*** Begin section ***

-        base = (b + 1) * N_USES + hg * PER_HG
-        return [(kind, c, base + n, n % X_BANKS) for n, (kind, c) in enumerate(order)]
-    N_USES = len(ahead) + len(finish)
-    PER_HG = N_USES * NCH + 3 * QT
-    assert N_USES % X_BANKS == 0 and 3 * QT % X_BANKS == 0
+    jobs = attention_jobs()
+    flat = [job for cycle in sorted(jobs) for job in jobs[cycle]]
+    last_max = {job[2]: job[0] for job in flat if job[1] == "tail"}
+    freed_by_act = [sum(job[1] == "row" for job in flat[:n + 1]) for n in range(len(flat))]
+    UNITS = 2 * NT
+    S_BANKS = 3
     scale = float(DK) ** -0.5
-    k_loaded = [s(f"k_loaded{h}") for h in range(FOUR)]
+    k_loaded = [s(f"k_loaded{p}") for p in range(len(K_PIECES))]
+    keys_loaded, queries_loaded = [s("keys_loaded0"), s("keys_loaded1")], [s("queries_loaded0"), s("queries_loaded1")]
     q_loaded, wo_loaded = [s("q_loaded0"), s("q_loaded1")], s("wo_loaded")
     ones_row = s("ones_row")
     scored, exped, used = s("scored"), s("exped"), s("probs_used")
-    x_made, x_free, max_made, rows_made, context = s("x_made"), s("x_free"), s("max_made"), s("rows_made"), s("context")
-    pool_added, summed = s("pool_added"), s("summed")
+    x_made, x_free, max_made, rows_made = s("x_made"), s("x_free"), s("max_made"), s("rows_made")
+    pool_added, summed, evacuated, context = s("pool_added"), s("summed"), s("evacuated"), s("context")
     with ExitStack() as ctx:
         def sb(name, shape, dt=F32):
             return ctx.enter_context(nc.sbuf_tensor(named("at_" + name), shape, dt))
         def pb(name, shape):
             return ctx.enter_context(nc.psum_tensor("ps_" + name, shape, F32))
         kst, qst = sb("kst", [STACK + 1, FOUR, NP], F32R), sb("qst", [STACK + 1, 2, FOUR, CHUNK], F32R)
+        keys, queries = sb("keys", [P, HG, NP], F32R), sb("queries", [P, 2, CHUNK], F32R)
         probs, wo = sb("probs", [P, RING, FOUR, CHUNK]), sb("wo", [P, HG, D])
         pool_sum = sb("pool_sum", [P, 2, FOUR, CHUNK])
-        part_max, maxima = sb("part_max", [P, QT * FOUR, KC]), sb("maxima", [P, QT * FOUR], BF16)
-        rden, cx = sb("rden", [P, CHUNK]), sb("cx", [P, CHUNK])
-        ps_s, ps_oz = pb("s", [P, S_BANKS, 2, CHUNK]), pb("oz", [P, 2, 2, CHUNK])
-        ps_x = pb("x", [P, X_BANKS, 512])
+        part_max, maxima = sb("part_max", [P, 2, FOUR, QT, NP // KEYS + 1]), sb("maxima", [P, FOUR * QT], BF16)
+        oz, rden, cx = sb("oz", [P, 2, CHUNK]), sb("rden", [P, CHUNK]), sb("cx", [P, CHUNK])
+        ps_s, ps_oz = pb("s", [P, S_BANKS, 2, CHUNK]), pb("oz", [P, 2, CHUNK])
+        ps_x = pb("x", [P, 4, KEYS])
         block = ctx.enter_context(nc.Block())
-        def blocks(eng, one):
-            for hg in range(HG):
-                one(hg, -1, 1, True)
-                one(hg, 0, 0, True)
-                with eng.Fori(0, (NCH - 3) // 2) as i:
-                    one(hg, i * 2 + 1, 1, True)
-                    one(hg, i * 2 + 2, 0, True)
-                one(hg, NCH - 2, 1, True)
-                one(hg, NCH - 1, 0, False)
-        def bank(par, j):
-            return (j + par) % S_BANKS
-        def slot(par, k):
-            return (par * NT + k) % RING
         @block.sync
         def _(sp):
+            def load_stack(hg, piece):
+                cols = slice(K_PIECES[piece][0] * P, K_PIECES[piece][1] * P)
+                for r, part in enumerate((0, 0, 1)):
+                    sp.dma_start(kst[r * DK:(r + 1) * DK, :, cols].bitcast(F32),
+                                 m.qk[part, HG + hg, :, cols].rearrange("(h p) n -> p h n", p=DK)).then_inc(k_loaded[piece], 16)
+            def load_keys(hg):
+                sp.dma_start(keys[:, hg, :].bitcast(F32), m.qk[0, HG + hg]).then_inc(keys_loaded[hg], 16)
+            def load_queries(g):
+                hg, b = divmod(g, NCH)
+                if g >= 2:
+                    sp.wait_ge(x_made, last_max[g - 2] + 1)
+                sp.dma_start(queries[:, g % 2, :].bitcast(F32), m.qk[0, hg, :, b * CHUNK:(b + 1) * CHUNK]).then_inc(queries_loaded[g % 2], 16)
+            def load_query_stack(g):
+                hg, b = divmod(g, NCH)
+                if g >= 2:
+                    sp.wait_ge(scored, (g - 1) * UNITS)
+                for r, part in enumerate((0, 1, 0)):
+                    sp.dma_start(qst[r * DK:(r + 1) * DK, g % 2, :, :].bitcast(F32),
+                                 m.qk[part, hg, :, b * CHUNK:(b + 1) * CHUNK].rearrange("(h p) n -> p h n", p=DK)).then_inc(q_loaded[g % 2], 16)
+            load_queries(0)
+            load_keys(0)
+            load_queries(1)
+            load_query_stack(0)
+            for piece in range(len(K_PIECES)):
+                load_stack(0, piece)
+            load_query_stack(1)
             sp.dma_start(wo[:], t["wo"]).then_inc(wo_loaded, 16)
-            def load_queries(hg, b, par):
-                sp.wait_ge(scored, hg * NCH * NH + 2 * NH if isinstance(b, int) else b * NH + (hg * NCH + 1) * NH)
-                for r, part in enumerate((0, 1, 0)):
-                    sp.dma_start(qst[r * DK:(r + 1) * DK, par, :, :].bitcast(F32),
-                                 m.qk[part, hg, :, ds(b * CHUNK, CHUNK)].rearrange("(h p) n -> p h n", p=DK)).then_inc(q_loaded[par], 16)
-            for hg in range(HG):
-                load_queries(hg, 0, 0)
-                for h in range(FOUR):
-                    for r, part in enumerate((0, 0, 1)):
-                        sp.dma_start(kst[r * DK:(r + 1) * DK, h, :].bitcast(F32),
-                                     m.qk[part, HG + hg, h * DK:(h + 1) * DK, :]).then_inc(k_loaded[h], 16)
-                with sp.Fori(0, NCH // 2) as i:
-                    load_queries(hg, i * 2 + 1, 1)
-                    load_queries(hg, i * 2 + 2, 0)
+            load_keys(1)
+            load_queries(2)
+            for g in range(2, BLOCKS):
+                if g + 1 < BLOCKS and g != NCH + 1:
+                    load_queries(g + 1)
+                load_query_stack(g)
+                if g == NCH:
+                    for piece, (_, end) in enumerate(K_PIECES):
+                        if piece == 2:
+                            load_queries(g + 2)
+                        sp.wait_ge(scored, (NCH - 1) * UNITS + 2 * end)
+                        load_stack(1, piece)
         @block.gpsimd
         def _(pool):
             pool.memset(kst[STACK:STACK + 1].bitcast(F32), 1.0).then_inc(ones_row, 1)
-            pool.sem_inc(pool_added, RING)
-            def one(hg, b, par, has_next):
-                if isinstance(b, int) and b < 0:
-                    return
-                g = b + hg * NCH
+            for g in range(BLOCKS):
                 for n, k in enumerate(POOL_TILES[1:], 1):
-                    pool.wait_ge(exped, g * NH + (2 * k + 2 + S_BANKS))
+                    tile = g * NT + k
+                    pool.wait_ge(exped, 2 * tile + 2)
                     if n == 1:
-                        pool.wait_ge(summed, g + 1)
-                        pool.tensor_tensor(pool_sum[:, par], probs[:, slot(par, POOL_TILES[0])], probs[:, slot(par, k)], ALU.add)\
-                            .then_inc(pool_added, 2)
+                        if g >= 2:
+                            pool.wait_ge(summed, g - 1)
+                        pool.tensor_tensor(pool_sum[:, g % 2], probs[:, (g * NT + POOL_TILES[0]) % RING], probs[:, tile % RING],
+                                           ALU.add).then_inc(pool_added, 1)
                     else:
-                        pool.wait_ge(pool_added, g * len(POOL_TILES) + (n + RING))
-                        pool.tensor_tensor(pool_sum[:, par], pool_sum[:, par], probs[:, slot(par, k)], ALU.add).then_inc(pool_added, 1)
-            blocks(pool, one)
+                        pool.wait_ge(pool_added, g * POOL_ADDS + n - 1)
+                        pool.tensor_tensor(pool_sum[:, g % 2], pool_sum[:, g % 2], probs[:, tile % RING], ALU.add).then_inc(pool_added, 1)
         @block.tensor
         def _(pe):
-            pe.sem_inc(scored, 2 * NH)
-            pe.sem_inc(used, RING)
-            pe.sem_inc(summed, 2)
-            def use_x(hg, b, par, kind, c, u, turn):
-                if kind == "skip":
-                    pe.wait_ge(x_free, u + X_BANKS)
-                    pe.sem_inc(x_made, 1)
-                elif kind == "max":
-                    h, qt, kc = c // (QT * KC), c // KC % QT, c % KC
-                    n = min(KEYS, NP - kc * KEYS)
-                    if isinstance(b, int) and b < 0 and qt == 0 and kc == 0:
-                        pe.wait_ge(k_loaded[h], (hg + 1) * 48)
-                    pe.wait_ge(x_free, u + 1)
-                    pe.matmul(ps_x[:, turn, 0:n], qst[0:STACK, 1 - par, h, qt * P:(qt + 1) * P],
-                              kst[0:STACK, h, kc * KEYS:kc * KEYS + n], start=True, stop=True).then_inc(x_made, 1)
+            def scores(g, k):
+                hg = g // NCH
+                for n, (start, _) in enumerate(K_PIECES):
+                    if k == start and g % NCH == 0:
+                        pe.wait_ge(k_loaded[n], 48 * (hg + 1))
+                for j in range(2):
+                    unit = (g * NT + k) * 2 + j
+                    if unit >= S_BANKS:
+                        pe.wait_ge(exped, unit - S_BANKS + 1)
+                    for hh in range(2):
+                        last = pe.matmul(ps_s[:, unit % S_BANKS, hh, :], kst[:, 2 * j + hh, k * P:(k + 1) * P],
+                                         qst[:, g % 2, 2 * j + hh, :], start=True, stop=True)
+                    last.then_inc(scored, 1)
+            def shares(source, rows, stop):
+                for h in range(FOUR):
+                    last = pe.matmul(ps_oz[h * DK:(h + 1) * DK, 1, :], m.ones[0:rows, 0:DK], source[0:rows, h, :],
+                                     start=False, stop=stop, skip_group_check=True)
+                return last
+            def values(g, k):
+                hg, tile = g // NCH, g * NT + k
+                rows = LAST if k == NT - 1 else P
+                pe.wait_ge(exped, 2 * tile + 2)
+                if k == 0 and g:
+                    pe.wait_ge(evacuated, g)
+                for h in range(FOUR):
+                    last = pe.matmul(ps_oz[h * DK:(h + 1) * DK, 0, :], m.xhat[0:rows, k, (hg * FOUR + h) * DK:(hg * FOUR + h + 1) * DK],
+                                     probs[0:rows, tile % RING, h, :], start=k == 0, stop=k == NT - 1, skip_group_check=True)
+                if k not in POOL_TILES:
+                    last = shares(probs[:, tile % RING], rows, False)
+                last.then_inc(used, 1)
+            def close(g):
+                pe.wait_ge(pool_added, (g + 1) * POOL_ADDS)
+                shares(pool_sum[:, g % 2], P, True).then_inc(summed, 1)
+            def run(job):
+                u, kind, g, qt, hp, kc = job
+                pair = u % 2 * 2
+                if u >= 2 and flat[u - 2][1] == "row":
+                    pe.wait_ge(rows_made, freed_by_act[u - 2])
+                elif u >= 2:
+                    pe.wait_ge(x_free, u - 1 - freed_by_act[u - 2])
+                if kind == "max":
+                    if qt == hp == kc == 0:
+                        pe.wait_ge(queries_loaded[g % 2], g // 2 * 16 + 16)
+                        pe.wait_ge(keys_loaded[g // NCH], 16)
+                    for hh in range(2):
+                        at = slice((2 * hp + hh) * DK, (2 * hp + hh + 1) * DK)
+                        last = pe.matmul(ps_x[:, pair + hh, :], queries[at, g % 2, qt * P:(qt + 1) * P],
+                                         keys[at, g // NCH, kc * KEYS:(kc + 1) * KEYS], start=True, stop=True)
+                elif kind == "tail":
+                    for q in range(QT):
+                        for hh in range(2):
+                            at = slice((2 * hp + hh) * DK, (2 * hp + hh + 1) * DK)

*** End section ***

PROBLEM:
An exact copy of the lines above, from the one containing "2 + S_BANKS))" down to the one containing "slot(par, k)], ALU.add)\" and including both, is the whole answer; retype it and nothing else.

TASK ANSWER:
-                    pool.wait_ge(exped, g * NH + (2 * k + 2 + S_BANKS))
+                    tile = g * NT + k
+                    pool.wait_ge(exped, 2 * tile + 2)
                     if n == 1:
-                        pool.wait_ge(summed, g + 1)
-                        pool.tensor_tensor(pool_sum[:, par], probs[:, slot(par, POOL_TILES[0])], probs[:, slot(par, k)], ALU.add)\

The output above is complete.